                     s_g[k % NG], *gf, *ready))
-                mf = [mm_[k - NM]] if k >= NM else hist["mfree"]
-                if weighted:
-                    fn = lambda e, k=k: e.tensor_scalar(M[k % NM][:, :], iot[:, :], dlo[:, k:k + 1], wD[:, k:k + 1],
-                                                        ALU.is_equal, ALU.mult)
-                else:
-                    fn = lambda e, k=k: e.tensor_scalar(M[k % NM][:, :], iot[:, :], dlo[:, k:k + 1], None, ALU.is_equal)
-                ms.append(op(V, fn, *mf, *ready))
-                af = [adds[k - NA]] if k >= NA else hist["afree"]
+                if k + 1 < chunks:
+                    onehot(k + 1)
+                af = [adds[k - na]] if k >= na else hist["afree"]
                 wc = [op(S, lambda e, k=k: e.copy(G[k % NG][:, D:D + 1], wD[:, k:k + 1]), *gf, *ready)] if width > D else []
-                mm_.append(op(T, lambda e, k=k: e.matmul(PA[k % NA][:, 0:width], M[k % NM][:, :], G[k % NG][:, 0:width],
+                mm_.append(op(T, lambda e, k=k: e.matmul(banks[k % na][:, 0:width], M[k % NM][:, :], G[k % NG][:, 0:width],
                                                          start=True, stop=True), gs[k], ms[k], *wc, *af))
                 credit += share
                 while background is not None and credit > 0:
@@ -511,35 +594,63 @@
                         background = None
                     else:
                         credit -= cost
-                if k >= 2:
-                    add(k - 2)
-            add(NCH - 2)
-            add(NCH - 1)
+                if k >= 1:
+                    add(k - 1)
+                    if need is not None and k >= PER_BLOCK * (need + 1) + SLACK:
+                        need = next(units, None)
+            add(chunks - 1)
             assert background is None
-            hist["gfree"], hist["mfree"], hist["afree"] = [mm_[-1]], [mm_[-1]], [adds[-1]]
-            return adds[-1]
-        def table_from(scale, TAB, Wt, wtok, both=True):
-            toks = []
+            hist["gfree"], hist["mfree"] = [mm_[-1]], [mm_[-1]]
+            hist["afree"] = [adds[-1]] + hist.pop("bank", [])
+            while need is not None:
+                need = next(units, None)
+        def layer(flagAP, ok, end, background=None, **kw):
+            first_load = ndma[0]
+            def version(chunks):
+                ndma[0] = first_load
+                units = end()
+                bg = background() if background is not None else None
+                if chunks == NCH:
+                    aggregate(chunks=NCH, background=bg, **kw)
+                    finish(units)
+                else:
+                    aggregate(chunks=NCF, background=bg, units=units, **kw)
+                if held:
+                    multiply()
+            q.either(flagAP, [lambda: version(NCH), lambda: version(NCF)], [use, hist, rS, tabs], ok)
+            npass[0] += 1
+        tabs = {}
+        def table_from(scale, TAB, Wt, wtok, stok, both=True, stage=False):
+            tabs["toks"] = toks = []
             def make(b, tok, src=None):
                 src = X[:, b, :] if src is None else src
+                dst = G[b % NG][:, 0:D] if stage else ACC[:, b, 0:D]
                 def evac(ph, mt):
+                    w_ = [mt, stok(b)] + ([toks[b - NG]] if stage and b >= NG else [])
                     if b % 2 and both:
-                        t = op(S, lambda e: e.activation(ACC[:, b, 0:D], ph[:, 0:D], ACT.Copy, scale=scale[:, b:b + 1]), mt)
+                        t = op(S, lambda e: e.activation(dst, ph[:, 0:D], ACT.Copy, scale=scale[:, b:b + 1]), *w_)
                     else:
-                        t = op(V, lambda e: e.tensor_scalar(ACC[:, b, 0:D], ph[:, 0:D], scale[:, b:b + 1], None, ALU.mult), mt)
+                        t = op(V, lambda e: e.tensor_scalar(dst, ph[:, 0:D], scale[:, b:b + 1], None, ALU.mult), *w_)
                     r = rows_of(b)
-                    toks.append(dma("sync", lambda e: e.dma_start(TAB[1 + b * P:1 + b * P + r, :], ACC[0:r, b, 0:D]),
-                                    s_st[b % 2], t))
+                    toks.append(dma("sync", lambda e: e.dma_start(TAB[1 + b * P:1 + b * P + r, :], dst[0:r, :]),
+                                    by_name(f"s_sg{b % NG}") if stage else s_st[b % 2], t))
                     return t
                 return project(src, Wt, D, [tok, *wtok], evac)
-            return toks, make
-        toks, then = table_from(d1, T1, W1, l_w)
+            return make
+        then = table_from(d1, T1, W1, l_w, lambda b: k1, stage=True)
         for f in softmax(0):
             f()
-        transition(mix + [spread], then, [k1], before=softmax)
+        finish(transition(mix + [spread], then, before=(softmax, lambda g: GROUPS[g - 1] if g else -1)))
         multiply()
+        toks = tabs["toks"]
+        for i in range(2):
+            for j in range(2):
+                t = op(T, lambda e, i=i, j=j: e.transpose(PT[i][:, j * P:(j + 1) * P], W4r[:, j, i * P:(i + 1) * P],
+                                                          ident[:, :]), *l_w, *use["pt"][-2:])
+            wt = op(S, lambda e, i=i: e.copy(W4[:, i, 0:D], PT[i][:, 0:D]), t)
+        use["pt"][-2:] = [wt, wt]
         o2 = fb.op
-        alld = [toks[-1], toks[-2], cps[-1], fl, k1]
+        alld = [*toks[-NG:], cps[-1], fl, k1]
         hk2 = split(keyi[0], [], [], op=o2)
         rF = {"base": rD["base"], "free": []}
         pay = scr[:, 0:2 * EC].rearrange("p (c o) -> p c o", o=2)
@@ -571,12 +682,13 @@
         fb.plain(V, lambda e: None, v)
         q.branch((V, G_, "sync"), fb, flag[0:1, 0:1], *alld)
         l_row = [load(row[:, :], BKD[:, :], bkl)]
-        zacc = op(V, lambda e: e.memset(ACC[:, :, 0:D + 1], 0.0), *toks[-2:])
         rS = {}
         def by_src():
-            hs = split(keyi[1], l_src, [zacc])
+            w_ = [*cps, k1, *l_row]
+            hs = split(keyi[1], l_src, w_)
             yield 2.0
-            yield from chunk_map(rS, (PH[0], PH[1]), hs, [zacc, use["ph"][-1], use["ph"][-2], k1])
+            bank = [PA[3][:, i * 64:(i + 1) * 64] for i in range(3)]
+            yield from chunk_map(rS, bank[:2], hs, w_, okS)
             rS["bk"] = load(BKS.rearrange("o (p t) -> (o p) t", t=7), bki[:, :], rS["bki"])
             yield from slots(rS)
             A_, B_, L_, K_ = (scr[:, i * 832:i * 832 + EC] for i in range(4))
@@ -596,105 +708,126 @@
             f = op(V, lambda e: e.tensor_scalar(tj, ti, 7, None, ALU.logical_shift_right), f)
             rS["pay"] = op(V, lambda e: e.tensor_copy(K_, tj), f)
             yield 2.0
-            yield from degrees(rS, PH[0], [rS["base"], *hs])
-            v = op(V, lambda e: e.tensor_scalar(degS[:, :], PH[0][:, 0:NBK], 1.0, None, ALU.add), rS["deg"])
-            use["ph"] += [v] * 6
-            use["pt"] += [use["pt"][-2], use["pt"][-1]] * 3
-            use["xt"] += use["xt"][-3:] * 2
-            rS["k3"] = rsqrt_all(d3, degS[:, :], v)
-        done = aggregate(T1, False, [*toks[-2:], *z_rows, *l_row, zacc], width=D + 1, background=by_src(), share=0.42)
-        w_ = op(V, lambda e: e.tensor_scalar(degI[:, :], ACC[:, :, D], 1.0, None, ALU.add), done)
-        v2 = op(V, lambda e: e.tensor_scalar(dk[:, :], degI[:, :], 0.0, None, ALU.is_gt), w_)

§ Problem details:
Every entry should be reproduced exactly, with no part omitted.

§ Task output:
                     s_g[k % NG], *gf, *ready))
-                mf = [mm_[k - NM]] if k >= NM else hist["mfree"]
-                if weighted:
-                    fn = lambda e, k=k: e.tensor_scalar(M[k % NM][:, :], iot[:, :], dlo[:, k:k + 1], wD[:, k:k + 1],
-                                                        ALU.is_equal, ALU.mult)
-                else:
-                    fn = lambda e, k=k: e.tensor_scalar(M[k % NM][:, :], iot[:, :], dlo[:, k:k + 1], None, ALU.is_equal)
-                ms.append(op(V, fn, *mf, *ready))
-                af = [adds[k - NA]] if k >= NA else hist["afree"]
+                if k + 1 < chunks:
+                    onehot(k + 1)
+                af = [adds[k - na]] if k >= na else hist["afree"]
                 wc = [op(S, lambda e, k=k: e.copy(G[k % NG][:, D:D + 1], wD[:, k:k + 1]), *gf, *ready)] if width > D else []
-                mm_.append(op(T, lambda e, k=k: e.matmul(PA[k % NA][:, 0:width], M[k % NM][:, :], G[k % NG][:, 0:width],
+                mm_.append(op(T, lambda e, k=k: e.matmul(banks[k % na][:, 0:width], M[k % NM][:, :], G[k % NG][:, 0:width],
                                                          start=True, stop=True), gs[k], ms[k], *wc, *af))
                 credit += share
                 while background is not None and credit > 0:
@@ -511,35 +594,63 @@
                         background = None
                     else:
                         credit -= cost
-                if k >= 2:
-                    add(k - 2)
-            add(NCH - 2)
-            add(NCH - 1)
+                if k >= 1:
+                    add(k - 1)
+                    if need is not None and k >= PER_BLOCK * (need + 1) + SLACK:
+                        need = next(units, None)
+            add(chunks - 1)
             assert background is None
-            hist["gfree"], hist["mfree"], hist["afree"] = [mm_[-1]], [mm_[-1]], [adds[-1]]
-            return adds[-1]
-        def table_from(scale, TAB, Wt, wtok, both=True):
-            toks = []
+            hist["gfree"], hist["mfree"] = [mm_[-1]], [mm_[-1]]
+            hist["afree"] = [adds[-1]] + hist.pop("bank", [])
+            while need is not None:
+                need = next(units, None)
+        def layer(flagAP, ok, end, background=None, **kw):
+            first_load = ndma[0]
+            def version(chunks):
+                ndma[0] = first_load
+                units = end()
+                bg = background() if background is not None else None
+                if chunks == NCH:
+                    aggregate(chunks=NCH, background=bg, **kw)
+                    finish(units)
+                else:
+                    aggregate(chunks=NCF, background=bg, units=units, **kw)
+                if held:
+                    multiply()
+            q.either(flagAP, [lambda: version(NCH), lambda: version(NCF)], [use, hist, rS, tabs], ok)
+            npass[0] += 1
+        tabs = {}
+        def table_from(scale, TAB, Wt, wtok, stok, both=True, stage=False):
+            tabs["toks"] = toks = []
             def make(b, tok, src=None):
                 src = X[:, b, :] if src is None else src
+                dst = G[b % NG][:, 0:D] if stage else ACC[:, b, 0:D]
                 def evac(ph, mt):
+                    w_ = [mt, stok(b)] + ([toks[b - NG]] if stage and b >= NG else [])
                     if b % 2 and both:
-                        t = op(S, lambda e: e.activation(ACC[:, b, 0:D], ph[:, 0:D], ACT.Copy, scale=scale[:, b:b + 1]), mt)
+                        t = op(S, lambda e: e.activation(dst, ph[:, 0:D], ACT.Copy, scale=scale[:, b:b + 1]), *w_)
                     else:
-                        t = op(V, lambda e: e.tensor_scalar(ACC[:, b, 0:D], ph[:, 0:D], scale[:, b:b + 1], None, ALU.mult), mt)
+                        t = op(V, lambda e: e.tensor_scalar(dst, ph[:, 0:D], scale[:, b:b + 1], None, ALU.mult), *w_)
                     r = rows_of(b)
-                    toks.append(dma("sync", lambda e: e.dma_start(TAB[1 + b * P:1 + b * P + r, :], ACC[0:r, b, 0:D]),
-                                    s_st[b % 2], t))
+                    toks.append(dma("sync", lambda e: e.dma_start(TAB[1 + b * P:1 + b * P + r, :], dst[0:r, :]),
+                                    by_name(f"s_sg{b % NG}") if stage else s_st[b % 2], t))
                     return t
                 return project(src, Wt, D, [tok, *wtok], evac)
-            return toks, make
-        toks, then = table_from(d1, T1, W1, l_w)
+            return make
+        then = table_from(d1, T1, W1, l_w, lambda b: k1, stage=True)
         for f in softmax(0):
             f()
-        transition(mix + [spread], then, [k1], before=softmax)
+        finish(transition(mix + [spread], then, before=(softmax, lambda g: GROUPS[g - 1] if g else -1)))
         multiply()
+        toks = tabs["toks"]
+        for i in range(2):
+            for j in range(2):
+                t = op(T, lambda e, i=i, j=j: e.transpose(PT[i][:, j * P:(j + 1) * P], W4r[:, j, i * P:(i + 1) * P],
+                                                          ident[:, :]), *l_w, *use["pt"][-2:])
+            wt = op(S, lambda e, i=i: e.copy(W4[:, i, 0:D], PT[i][:, 0:D]), t)
+        use["pt"][-2:] = [wt, wt]
         o2 = fb.op
-        alld = [toks[-1], toks[-2], cps[-1], fl, k1]
+        alld = [*toks[-NG:], cps[-1], fl, k1]
         hk2 = split(keyi[0], [], [], op=o2)
         rF = {"base": rD["base"], "free": []}
         pay = scr[:, 0:2 * EC].rearrange("p (c o) -> p c o", o=2)
@@ -571,12 +682,13 @@
         fb.plain(V, lambda e: None, v)
         q.branch((V, G_, "sync"), fb, flag[0:1, 0:1], *alld)
         l_row = [load(row[:, :], BKD[:, :], bkl)]
-        zacc = op(V, lambda e: e.memset(ACC[:, :, 0:D + 1], 0.0), *toks[-2:])
         rS = {}
         def by_src():
-            hs = split(keyi[1], l_src, [zacc])
+            w_ = [*cps, k1, *l_row]
+            hs = split(keyi[1], l_src, w_)
             yield 2.0
-            yield from chunk_map(rS, (PH[0], PH[1]), hs, [zacc, use["ph"][-1], use["ph"][-2], k1])
+            bank = [PA[3][:, i * 64:(i + 1) * 64] for i in range(3)]
+            yield from chunk_map(rS, bank[:2], hs, w_, okS)
             rS["bk"] = load(BKS.rearrange("o (p t) -> (o p) t", t=7), bki[:, :], rS["bki"])
             yield from slots(rS)
             A_, B_, L_, K_ = (scr[:, i * 832:i * 832 + EC] for i in range(4))
@@ -596,105 +708,126 @@
             f = op(V, lambda e: e.tensor_scalar(tj, ti, 7, None, ALU.logical_shift_right), f)
             rS["pay"] = op(V, lambda e: e.tensor_copy(K_, tj), f)
             yield 2.0
-            yield from degrees(rS, PH[0], [rS["base"], *hs])
-            v = op(V, lambda e: e.tensor_scalar(degS[:, :], PH[0][:, 0:NBK], 1.0, None, ALU.add), rS["deg"])
-            use["ph"] += [v] * 6
-            use["pt"] += [use["pt"][-2], use["pt"][-1]] * 3
-            use["xt"] += use["xt"][-3:] * 2
-            rS["k3"] = rsqrt_all(d3, degS[:, :], v)
-        done = aggregate(T1, False, [*toks[-2:], *z_rows, *l_row, zacc], width=D + 1, background=by_src(), share=0.42)
-        w_ = op(V, lambda e: e.tensor_scalar(degI[:, :], ACC[:, :, D], 1.0, None, ALU.add), done)
-        v2 = op(V, lambda e: e.tensor_scalar(dk[:, :], degI[:, :], 0.0, None, ALU.is_gt), w_)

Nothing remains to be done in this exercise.